The Sweet Smell of Subsidy Farming
"We don’t feel like we’re cutting a fat hog here,” said sugar-beet farmer Steve Martineau from his 900 acre Idaho spread near the Snake River.
Maybe not, but sugar-beet farmers like Martineau produce the raw materials for the world’s most expensive sugar. Our government agricultural subsidy programs overprice American sugar by three times the world price and stuck consumers (in 1998) for just under $2 billion at the dinner table. So it might not feel like cutting a fat hog, but that’s the main problem with subsidies; they don’t really help farmers, who get used to the income and are seduced away from growing profitable alternatives the markets need and the land will support.
Essentially, as a consumer you’re opening your wallet to Steve and his son, accepting an outrageous price for a common commodity and at the same time wrecking the livelihood of Central American cane growers. That doesn’t seem like much of a bargain when Steve and his son could as easily rotate cabbage, mint, pumpkins, squash, and grass seed crops, all of which are easier on the land and grow well in Idaho.
Farming has changed more than any other area of American production in the past hundred years and the surprising thing is that farm families who are doing the best are those who have been denied subsidy crops for one reason or another. They innovate instead of savaging their land with a single cash crop. They find new specialty markets where there’s profit instead of control. The Idaho State Department of Agriculture has a number of such programs going. They mostly are aimed at smaller acreages, but farms such as Steve Martineau’s could make such a shift by putting six or seven hundred acres in barley or hay crops and the balance in specialty crops. His payroll would rise, but so would acre/income and the added agricultural jobs would be a boon to the Idaho economy.

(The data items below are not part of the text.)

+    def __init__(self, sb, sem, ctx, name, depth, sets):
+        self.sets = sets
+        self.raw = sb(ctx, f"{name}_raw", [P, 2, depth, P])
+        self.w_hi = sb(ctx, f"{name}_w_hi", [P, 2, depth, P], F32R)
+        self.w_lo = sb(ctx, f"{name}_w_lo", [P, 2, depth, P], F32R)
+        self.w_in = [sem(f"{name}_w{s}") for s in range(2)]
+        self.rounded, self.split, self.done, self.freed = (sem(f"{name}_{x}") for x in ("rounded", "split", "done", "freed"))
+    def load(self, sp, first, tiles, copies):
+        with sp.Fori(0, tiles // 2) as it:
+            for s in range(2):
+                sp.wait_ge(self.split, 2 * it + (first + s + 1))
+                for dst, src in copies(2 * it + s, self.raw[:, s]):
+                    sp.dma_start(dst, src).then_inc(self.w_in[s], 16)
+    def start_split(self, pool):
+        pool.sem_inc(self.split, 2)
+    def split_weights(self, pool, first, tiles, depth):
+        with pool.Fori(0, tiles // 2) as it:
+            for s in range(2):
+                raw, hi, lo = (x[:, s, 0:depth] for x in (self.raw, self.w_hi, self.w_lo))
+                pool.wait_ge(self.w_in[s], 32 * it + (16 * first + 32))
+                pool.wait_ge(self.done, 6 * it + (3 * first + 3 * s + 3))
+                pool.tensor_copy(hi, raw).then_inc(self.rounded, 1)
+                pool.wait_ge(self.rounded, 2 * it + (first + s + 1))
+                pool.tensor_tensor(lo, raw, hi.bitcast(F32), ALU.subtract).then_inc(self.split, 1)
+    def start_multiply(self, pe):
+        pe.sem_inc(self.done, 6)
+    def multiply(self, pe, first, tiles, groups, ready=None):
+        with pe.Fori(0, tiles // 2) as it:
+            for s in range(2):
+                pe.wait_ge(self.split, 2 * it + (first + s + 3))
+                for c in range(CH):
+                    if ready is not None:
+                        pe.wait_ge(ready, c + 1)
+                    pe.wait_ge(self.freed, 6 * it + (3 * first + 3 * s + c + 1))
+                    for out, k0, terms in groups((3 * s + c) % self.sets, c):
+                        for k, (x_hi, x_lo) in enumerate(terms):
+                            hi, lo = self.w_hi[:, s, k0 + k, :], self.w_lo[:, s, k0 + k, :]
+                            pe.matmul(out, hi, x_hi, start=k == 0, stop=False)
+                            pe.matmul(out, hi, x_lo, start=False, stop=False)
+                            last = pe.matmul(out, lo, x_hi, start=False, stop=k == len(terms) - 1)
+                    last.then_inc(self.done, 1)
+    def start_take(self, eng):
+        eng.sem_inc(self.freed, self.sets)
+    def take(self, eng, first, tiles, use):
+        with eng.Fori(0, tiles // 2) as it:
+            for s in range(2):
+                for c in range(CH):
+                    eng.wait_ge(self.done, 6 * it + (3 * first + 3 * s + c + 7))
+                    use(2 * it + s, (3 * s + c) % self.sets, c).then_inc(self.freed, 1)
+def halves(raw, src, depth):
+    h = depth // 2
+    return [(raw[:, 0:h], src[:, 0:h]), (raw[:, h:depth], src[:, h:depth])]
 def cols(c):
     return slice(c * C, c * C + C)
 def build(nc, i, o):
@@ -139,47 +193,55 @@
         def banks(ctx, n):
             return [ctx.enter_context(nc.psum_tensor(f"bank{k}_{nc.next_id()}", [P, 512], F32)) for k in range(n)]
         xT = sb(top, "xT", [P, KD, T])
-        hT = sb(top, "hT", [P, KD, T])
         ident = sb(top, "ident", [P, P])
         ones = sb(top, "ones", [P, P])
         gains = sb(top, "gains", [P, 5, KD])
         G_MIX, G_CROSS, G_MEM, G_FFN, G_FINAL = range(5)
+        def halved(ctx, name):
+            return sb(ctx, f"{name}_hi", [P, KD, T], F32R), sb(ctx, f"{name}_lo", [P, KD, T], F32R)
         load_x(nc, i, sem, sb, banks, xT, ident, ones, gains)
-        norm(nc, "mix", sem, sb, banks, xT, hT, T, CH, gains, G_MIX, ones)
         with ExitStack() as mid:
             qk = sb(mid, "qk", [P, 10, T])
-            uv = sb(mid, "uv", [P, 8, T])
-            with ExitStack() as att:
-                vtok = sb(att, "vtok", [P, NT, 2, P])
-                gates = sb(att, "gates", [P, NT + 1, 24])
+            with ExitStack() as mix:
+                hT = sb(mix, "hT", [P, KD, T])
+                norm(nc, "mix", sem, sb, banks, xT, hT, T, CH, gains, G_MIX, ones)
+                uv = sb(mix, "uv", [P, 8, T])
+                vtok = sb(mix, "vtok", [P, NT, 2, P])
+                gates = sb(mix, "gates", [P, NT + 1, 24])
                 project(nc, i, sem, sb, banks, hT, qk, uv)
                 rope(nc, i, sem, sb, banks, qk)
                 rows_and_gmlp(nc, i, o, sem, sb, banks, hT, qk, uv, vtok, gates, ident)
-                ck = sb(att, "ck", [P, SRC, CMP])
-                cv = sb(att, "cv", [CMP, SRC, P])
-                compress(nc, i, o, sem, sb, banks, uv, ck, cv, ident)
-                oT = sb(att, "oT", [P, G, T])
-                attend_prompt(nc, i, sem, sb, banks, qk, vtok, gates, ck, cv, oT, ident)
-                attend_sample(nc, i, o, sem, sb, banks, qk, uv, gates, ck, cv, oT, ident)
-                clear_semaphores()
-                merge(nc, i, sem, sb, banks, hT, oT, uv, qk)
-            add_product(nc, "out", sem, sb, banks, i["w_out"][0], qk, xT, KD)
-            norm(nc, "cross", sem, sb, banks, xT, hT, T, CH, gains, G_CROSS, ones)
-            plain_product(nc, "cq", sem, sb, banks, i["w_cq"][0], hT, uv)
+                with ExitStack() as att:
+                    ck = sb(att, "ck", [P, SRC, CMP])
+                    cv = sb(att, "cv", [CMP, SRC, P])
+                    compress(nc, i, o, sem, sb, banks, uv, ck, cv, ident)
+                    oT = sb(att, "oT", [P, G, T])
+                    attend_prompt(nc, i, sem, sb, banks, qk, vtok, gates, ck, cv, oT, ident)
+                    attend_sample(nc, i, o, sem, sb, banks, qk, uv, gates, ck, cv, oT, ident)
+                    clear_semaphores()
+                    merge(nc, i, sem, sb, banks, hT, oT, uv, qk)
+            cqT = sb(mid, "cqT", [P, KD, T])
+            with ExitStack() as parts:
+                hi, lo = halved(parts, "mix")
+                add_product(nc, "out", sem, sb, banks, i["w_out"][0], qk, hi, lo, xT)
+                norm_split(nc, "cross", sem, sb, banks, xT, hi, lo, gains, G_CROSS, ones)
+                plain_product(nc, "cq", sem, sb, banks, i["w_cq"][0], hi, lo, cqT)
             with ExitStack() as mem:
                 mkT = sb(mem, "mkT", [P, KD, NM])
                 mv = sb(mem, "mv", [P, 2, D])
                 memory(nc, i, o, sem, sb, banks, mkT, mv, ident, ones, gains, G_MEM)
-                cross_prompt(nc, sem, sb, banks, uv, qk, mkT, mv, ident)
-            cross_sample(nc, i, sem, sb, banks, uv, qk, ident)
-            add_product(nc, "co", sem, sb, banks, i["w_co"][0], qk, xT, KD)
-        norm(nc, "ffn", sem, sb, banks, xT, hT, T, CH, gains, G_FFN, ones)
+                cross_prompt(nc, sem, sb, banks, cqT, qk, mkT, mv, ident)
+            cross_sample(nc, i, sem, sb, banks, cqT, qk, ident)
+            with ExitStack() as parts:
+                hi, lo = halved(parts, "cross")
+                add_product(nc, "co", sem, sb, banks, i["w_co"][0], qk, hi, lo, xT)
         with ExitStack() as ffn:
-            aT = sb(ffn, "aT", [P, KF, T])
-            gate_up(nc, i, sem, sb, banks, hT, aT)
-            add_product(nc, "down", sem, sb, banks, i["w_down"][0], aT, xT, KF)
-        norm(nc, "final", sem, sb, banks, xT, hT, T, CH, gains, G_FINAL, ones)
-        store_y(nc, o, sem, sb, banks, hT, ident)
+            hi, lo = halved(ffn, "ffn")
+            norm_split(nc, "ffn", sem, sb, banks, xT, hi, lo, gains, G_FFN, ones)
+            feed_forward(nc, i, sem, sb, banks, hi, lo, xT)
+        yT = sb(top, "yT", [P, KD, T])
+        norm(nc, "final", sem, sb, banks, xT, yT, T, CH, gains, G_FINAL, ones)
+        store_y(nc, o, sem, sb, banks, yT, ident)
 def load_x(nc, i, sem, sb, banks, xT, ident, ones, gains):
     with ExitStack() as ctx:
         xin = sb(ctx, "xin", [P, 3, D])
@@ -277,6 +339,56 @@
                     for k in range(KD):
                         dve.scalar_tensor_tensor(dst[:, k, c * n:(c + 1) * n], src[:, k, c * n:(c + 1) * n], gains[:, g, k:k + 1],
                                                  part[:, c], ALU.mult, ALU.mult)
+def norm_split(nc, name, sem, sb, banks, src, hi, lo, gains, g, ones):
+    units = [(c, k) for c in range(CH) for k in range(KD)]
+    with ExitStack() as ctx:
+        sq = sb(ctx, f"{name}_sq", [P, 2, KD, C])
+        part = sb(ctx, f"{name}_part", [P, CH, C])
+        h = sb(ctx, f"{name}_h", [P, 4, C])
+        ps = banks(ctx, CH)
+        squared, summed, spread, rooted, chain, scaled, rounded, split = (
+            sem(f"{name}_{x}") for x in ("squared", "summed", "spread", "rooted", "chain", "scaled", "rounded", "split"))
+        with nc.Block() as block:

It’s not my intention to preach to Idaho sugar beet growers. My opinion is directed at the damage all subsidy crop farming does to innovation. Most of it is lobbied by corporate agricultural entities who stand accused of returning the west to dust-bowl conditions. Internationally we make a lot of noise about free markets, yet pointing fingers at foreign subsidies is disingenuous when we have such a protected agriculture in America.
And it’s not just us---Europe supports its farmers in the most grievous ways, crippling market innovation in the false name of supporting a lifestyle. France loves its farmers and Italy laments the passing of a small-farm culture. Still, Brussels demands the most horrendously complicated web of subsidies, none of which take into consideration the individuality of small farmers (see my May, 2002 article).
No industry has long survived government-subsidy meddling and farmers as well as farm communities throughout the world will be the better off for being cut loose to grow what the market will buy.